## [Dataset]
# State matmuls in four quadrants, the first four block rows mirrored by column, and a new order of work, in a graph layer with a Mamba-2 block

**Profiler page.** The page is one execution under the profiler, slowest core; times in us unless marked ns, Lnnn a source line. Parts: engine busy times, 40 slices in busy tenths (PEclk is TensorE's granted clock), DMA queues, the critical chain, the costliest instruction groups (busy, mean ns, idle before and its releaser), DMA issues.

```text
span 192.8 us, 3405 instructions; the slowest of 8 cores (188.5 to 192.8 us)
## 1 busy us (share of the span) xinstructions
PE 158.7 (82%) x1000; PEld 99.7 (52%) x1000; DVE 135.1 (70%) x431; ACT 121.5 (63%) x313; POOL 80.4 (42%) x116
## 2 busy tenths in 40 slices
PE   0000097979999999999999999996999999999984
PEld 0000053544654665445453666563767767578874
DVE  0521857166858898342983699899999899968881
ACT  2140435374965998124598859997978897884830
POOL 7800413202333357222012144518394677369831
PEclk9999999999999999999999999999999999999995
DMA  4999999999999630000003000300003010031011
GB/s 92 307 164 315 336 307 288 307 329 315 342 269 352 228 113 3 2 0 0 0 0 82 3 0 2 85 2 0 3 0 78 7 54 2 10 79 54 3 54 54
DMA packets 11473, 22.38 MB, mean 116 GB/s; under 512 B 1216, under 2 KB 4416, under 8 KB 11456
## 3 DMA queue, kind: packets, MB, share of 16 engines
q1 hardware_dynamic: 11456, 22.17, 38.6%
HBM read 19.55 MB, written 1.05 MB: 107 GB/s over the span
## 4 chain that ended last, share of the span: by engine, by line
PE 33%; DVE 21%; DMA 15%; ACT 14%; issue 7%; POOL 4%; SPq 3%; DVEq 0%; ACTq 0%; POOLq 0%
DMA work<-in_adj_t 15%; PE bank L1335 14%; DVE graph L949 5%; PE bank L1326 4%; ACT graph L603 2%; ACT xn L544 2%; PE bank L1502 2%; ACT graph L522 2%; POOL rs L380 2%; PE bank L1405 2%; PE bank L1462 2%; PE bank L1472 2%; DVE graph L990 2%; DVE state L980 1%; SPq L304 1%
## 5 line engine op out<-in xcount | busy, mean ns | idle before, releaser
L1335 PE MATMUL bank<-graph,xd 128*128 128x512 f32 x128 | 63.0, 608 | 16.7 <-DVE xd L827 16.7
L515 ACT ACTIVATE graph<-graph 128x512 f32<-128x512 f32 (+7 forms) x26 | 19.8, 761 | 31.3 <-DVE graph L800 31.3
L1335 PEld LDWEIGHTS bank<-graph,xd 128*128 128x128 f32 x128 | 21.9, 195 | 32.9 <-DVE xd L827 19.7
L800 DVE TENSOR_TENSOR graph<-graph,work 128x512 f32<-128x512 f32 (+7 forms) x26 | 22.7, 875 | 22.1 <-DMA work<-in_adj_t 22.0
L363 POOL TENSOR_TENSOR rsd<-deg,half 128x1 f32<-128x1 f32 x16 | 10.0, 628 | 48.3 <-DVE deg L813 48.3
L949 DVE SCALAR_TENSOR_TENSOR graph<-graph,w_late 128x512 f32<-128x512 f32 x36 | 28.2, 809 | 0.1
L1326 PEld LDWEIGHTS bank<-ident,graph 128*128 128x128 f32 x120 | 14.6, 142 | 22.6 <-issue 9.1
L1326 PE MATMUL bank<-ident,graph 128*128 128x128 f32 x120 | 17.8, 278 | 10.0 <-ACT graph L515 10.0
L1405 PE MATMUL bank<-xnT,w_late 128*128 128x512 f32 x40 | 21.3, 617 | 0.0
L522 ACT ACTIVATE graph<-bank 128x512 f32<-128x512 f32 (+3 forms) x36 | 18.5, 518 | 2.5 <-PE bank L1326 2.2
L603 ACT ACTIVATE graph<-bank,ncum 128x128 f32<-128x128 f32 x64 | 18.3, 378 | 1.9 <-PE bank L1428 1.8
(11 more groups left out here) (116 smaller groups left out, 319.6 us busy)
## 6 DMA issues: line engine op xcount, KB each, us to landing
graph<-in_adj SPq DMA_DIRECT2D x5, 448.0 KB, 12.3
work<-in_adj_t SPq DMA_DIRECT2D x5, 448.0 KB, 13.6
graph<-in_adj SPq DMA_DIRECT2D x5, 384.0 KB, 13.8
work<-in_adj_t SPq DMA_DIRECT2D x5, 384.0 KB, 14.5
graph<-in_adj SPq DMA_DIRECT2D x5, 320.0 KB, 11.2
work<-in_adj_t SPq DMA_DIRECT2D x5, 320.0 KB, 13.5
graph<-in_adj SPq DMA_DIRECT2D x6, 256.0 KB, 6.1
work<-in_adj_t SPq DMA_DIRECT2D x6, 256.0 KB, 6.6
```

## [Task prompt]
Would you give the listing again, word for word?

## [Task output]
# State matmuls in four quadrants, the first four block rows mirrored by column, and a new order of work, in a graph layer with a Mamba-2 block

**Profiler page.** The page is one execution under the profiler, slowest core; times in us unless marked ns, Lnnn a source line. Parts: engine busy times, 40 slices in busy tenths (PEclk is TensorE's granted clock), DMA queues, the critical chain, the costliest instruction groups (busy, mean ns, idle before and its releaser), DMA issues.

```text
span 192.8 us, 3405 instructions; the slowest of 8 cores (188.5 to 192.8 us)
## 1 busy us (share of the span) xinstructions
PE 158.7 (82%) x1000; PEld 99.7 (52%) x1000; DVE 135.1 (70%) x431; ACT 121.5 (63%) x313; POOL 80.4 (42%) x116
## 2 busy tenths in 40 slices
PE   0000097979999999999999999996999999999984
PEld 0000053544654665445453666563767767578874
DVE  0521857166858898342983699899999899968881
ACT  2140435374965998124598859997978897884830
POOL 7800413202333357222012144518394677369831
PEclk9999999999999999999999999999999999999995
DMA  4999999999999630000003000300003010031011
GB/s 92 307 164 315 336 307 288 307 329 315 342 269 352 228 113 3 2 0 0 0 0 82 3 0 2 85 2 0 3 0 78 7 54 2 10 79 54 3 54 54
DMA packets 11473, 22.38 MB, mean 116 GB/s; under 512 B 1216, under 2 KB 4416, under 8 KB 11456
## 3 DMA queue, kind: packets, MB, share of 16 engines
q1 hardware_dynamic: 11456, 22.17, 38.6%
HBM read 19.55 MB, written 1.05 MB: 107 GB/s over the span
## 4 chain that ended last, share of the span: by engine, by line
PE 33%; DVE 21%; DMA 15%; ACT 14%; issue 7%; POOL 4%; SPq 3%; DVEq 0%; ACTq 0%; POOLq 0%
DMA work<-in_adj_t 15%; PE bank L1335 14%; DVE graph L949 5%; PE bank L1326 4%; ACT graph L603 2%; ACT xn L544 2%; PE bank L1502 2%; ACT graph L522 2%; POOL rs L380 2%; PE bank L1405 2%; PE bank L1462 2%; PE bank L1472 2%; DVE graph L990 2%; DVE state L980 1%; SPq L304 1%
## 5 line engine op out<-in xcount | busy, mean ns | idle before, releaser
L1335 PE MATMUL bank<-graph,xd 128*128 128x512 f32 x128 | 63.0, 608 | 16.7 <-DVE xd L827 16.7
L515 ACT ACTIVATE graph<-graph 128x512 f32<-128x512 f32 (+7 forms) x26 | 19.8, 761 | 31.3 <-DVE graph L800 31.3
L1335 PEld LDWEIGHTS bank<-graph,xd 128*128 128x128 f32 x128 | 21.9, 195 | 32.9 <-DVE xd L827 19.7
L800 DVE TENSOR_TENSOR graph<-graph,work 128x512 f32<-128x512 f32 (+7 forms) x26 | 22.7, 875 | 22.1 <-DMA work<-in_adj_t 22.0
L363 POOL TENSOR_TENSOR rsd<-deg,half 128x1 f32<-128x1 f32 x16 | 10.0, 628 | 48.3 <-DVE deg L813 48.3
L949 DVE SCALAR_TENSOR_TENSOR graph<-graph,w_late 128x512 f32<-128x512 f32 x36 | 28.2, 809 | 0.1
L1326 PEld LDWEIGHTS bank<-ident,graph 128*128 128x128 f32 x120 | 14.6, 142 | 22.6 <-issue 9.1
L1326 PE MATMUL bank<-ident,graph 128*128 128x128 f32 x120 | 17.8, 278 | 10.0 <-ACT graph L515 10.0
L1405 PE MATMUL bank<-xnT,w_late 128*128 128x512 f32 x40 | 21.3, 617 | 0.0
L522 ACT ACTIVATE graph<-bank 128x512 f32<-128x512 f32 (+3 forms) x36 | 18.5, 518 | 2.5 <-PE bank L1326 2.2
L603 ACT ACTIVATE graph<-bank,ncum 128x128 f32<-128x128 f32 x64 | 18.3, 378 | 1.9 <-PE bank L1428 1.8
(11 more groups left out here) (116 smaller groups left out, 319.6 us busy)
## 6 DMA issues: line engine op xcount, KB each, us to landing
graph<-in_adj SPq DMA_DIRECT2D x5, 448.0 KB, 12.3
work<-in_adj_t SPq DMA_DIRECT2D x5, 448.0 KB, 13.6
graph<-in_adj SPq DMA_DIRECT2D x5, 384.0 KB, 13.8
work<-in_adj_t SPq DMA_DIRECT2D x5, 384.0 KB, 14.5
graph<-in_adj SPq DMA_DIRECT2D x5, 320.0 KB, 11.2
work<-in_adj_t SPq DMA_DIRECT2D x5, 320.0 KB, 13.5
graph<-in_adj SPq DMA_DIRECT2D x6, 256.0 KB, 6.1
work<-in_adj_t SPq DMA_DIRECT2D x6, 256.0 KB, 6.6
```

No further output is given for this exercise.